Ayder hospital's hemodialysis service is an outstanding example of sophisticated care in a low-resource setting was established in 2013 as a public-private partnership model and it has served more than 570 patients with both acute kidney failure and End-stage kidney disease. Ayder hospital hosts the only dialysis service in the Tigray region for more than seven million people of Tigray and was also serving for the neighboring regions of Afar and Amhara and Eritrean Refugees.
Patient enrollment at the center has been progressively curtailed since the birth of the war: 110 patients in 2020, 69 patients in 2021, and 25 patients in 2022. Mortality has also doubled from 25.5% pre-war to 53.1% post-war. Patients with otherwise treatable kidney failure are dying and the loss of follow-up to the renal unit is significant.
These untoward outcomes reflect the persistent interruption of hemodialysis supplies, lack of transportation to the hospital, lack of financial resources, and the unavailability of basic medications due to the ongoing war and economic and humanitarian blockade of Tigray.
As consumables were prevented from reaching Tigray from the capital, Addis Ababa, from July 2021, dangerous and necessary improvisations have been made by the kidney care team in the hospital where > 300 dialysis sessions entailed using single-use dialyzers 6 to 8 times.
The ICRC and WHO last deliveries of trickles of medication and supplies were before the resumption of hostilities on August 24, 2022. Currently, no single hemodialysis supplies are available in the hospital leaving the 25 veteran dialysis patients awaiting death in front of the helpless renal care team, not to mention all the patients with kidney failure who are unable to come all the way to Ayder Hospital, Mekelle for lack of transport/fuel and financial issues.
Dialysis frequency was reduced from thrice and twice to once weekly impairing the quality of life and accompanying avoidable deaths. Even these staggering compromises are impossible, and new patients with kidney failure are simply turned away for lack of dialysis service.
About 10 young patients who were once on dialysis for many years in Ayder desperately tried to escape to the capital, Addis Ababa for access to dialysis service through the dangerous route of the war zone in the Afar region were not successful as the armed forces in the border returned them back to Mekelle.
From June 2021 to October 2022: more than one hundred patients with acute renal failure (including children) and chronic kidney disease requiring dialysis have died or were sent home to just die as we can’t offer them hemodialysis service.
It has become a torment for the hemodialysis staff to witness kidney failure patients who were once clinically stable with comprehensive nephrology care and watching them suffer with disabling symptoms owing to lack of adequate dialysis and medications including erythropoietin injection, intravenous iron for the significant number of anemic patients in end-stage kidney disease.
Kidney transplant recipients also lack access to kidney transplant immunosuppressive medications, including tacrolimus, Mycophenolate mofetil, and Azathioprine and Cyclosporine preparations.

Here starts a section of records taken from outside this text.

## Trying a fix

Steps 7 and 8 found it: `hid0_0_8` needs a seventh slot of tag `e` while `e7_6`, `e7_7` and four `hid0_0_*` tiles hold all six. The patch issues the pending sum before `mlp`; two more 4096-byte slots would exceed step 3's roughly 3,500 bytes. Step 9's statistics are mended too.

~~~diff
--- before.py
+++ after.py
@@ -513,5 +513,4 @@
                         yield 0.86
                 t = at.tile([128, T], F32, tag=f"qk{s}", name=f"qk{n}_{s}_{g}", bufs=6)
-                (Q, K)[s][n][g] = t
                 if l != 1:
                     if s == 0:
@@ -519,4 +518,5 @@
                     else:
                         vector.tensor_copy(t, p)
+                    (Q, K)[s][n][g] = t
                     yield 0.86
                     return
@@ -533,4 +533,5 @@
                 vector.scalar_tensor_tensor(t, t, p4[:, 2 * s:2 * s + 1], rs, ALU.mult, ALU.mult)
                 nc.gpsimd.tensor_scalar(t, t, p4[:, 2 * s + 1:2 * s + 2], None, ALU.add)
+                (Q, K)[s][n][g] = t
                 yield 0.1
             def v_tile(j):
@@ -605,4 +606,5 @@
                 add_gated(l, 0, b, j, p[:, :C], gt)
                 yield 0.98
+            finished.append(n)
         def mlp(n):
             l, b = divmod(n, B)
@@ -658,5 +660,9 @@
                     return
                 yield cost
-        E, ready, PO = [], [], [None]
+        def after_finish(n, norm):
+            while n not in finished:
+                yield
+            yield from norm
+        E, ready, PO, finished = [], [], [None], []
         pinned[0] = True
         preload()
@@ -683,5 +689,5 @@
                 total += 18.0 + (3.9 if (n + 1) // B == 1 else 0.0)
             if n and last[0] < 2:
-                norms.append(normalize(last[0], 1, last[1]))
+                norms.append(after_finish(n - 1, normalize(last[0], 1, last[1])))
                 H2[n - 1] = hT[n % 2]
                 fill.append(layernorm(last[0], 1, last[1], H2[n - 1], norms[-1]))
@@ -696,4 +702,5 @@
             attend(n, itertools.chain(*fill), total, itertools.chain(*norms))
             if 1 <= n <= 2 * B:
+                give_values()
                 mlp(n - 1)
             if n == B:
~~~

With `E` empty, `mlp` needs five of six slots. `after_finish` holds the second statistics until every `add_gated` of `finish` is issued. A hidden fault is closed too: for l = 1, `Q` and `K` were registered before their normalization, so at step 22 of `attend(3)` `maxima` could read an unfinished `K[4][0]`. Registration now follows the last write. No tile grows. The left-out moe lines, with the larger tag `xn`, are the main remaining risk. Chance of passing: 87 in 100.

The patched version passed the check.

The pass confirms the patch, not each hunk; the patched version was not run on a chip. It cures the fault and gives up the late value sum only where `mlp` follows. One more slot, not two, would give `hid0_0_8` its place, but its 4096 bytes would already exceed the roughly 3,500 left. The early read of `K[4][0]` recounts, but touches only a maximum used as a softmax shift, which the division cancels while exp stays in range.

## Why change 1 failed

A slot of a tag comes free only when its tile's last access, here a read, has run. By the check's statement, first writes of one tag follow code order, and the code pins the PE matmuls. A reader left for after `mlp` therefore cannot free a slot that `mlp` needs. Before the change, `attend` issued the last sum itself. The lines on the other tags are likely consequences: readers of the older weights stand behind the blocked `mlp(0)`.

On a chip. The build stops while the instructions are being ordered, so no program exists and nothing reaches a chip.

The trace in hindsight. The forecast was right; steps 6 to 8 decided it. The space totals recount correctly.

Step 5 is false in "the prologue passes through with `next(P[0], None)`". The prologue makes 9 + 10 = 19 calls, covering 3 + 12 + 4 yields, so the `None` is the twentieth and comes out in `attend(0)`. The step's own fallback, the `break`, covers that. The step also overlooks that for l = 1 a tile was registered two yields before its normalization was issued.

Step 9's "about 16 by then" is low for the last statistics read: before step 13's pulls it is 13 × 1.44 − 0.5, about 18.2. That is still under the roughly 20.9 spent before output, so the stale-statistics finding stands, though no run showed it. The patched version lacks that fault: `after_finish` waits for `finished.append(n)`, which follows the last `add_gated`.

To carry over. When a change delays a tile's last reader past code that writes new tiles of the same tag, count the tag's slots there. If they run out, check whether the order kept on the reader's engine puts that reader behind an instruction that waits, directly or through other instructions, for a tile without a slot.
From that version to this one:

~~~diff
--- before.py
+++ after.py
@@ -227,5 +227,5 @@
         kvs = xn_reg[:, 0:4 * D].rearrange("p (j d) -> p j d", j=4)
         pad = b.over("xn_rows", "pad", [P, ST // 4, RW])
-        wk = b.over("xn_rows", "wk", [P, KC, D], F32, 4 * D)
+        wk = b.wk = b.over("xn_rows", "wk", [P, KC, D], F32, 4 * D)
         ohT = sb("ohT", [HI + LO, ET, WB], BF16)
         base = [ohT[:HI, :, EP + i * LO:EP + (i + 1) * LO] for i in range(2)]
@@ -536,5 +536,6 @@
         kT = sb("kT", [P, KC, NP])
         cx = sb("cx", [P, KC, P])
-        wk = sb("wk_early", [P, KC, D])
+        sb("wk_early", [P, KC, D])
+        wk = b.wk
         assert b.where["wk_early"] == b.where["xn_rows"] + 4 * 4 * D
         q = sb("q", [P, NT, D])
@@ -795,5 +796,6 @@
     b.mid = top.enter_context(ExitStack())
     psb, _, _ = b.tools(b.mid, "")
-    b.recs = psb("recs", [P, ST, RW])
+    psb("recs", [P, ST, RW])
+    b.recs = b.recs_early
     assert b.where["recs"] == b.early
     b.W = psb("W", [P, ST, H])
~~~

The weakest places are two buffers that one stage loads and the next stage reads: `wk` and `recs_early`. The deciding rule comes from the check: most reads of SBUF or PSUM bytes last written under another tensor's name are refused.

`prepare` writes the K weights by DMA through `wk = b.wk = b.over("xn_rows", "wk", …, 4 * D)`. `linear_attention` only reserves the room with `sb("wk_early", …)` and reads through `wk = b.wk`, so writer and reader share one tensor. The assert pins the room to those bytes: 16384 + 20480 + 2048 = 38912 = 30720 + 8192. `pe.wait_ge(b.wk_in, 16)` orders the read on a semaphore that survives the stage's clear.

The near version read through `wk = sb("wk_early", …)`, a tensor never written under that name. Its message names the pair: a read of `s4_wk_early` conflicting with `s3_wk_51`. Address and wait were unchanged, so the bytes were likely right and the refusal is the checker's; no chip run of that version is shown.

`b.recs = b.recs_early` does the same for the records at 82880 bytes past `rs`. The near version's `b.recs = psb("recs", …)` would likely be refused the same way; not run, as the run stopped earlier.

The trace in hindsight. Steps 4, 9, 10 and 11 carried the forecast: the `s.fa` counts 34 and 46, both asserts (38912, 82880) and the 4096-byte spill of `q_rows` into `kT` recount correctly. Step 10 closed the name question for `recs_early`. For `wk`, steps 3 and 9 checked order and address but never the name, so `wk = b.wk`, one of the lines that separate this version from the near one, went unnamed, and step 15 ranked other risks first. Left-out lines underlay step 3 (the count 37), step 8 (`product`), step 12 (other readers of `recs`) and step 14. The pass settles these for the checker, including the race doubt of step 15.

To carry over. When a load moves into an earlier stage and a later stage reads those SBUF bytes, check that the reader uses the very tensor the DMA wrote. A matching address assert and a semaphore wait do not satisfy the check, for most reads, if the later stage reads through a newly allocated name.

Amid the protracted war and siege, this tragedy for end-stage kidney disease and kidney transplant recipients is unprecedented in history in that they are neither able to be referred to the capital city, Addis Ababa, or abroad to access renal replacement therapy/transplant medications nor able to get the dialysis service here.
We call up the Ethiopian Ministry of Health (FMOH), ICRC, WHO, and the international community to give due attention to the horrific and dire situation on the ground and send us the necessary medications and supplies needed for patients suffering from kidney failure and kidney transplant recipients.
Reaching for such hundreds of victims with kidney failure is already late as many have perished in absence of humanitarian access, we demand an urgent response to deliver supplies and life-saving medications to the desperate survivors with the first possible humanitarian flights to Tigray.
Dr. Ephrem Berhe, Head of the Nephrology Unit
November 3, 2022
A picture of Ayder hospital, hemodialysis unit displaying an empty bed with no patients connected to the hemodialysis machine( Picture: Ephrem Berhe).